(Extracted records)
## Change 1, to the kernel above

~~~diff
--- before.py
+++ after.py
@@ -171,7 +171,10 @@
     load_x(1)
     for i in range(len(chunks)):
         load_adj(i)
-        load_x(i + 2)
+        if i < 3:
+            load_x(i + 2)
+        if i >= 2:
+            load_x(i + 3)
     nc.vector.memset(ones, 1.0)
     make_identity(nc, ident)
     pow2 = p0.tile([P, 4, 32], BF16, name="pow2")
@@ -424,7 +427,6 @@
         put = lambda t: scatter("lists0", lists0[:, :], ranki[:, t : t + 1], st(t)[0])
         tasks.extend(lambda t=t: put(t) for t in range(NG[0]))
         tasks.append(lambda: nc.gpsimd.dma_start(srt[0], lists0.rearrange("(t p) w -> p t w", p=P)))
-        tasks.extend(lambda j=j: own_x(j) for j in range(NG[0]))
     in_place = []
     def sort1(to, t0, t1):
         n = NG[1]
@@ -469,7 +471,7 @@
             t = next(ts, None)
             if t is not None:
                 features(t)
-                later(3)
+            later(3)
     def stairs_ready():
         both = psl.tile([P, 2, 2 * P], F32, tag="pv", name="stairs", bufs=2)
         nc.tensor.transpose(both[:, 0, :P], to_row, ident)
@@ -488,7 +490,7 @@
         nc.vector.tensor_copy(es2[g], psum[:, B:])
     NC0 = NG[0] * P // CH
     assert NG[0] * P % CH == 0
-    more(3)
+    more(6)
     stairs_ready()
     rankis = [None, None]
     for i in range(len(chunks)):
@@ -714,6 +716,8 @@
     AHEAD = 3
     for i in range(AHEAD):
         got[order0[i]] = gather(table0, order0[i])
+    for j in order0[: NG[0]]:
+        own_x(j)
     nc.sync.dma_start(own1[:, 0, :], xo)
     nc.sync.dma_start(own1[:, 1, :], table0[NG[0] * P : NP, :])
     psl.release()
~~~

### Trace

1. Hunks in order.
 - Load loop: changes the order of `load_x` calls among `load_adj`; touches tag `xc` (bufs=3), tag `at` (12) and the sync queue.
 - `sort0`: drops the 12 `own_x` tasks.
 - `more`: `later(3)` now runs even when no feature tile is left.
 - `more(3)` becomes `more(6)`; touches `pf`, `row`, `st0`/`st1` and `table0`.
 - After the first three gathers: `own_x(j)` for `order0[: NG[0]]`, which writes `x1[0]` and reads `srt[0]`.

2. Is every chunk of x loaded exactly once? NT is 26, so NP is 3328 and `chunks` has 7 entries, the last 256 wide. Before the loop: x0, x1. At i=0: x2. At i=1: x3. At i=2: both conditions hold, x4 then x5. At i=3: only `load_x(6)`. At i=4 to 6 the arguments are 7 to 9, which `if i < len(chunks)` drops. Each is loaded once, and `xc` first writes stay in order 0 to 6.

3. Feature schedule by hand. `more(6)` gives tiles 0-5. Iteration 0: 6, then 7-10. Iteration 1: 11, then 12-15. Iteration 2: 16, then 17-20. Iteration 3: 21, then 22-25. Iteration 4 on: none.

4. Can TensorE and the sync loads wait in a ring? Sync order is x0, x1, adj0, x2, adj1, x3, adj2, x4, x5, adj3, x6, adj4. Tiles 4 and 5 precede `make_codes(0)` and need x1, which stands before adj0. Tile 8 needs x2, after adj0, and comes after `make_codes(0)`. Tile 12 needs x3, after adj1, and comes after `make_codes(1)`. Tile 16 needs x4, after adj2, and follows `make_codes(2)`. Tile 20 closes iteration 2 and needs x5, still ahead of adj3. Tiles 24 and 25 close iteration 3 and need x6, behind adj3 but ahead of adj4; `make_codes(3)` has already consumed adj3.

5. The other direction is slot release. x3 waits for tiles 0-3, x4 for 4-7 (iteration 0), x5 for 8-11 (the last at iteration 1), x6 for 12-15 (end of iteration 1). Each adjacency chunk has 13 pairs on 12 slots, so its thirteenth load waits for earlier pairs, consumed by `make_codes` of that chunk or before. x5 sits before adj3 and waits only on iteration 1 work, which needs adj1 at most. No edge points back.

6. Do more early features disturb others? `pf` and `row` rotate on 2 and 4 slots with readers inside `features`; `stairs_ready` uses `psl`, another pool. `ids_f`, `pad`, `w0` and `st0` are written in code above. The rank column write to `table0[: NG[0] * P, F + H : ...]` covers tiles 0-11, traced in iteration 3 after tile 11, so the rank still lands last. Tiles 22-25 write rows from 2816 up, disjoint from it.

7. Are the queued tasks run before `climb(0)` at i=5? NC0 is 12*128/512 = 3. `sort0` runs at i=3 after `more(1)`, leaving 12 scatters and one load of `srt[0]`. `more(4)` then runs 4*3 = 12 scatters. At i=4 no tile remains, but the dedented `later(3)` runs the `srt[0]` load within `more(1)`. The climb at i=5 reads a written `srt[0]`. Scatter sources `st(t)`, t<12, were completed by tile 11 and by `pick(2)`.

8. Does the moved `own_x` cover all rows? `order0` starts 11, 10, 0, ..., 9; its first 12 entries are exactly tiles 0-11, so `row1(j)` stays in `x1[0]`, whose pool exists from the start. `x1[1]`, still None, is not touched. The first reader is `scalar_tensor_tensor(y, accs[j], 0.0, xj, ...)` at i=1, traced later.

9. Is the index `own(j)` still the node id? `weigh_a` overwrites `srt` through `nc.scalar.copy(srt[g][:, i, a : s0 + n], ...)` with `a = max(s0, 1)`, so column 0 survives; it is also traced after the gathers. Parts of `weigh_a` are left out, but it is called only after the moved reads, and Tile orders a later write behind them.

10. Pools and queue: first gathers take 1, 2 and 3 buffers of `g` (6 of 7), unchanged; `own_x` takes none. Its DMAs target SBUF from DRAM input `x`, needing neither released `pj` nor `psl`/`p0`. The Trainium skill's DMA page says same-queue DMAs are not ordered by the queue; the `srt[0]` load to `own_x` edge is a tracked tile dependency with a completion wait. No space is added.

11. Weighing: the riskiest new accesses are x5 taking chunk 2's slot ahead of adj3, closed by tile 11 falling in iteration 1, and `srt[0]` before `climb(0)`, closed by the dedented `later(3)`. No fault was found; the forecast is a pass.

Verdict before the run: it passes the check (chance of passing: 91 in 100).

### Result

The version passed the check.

**Exercise goal**
Restate word for word only the lines above from the line containing "-488,7 +490,7 @@" to the line containing "psl.release()", both of them included.

**Exercise solution**
@@ -488,7 +490,7 @@
         nc.vector.tensor_copy(es2[g], psum[:, B:])
     NC0 = NG[0] * P // CH
     assert NG[0] * P % CH == 0
-    more(3)
+    more(6)
     stairs_ready()
     rankis = [None, None]
     for i in range(len(chunks)):
@@ -714,6 +716,8 @@
     AHEAD = 3
     for i in range(AHEAD):
         got[order0[i]] = gather(table0, order0[i])
+    for j in order0[: NG[0]]:
+        own_x(j)
     nc.sync.dma_start(own1[:, 0, :], xo)
     nc.sync.dma_start(own1[:, 1, :], table0[NG[0] * P : NP, :])
     psl.release()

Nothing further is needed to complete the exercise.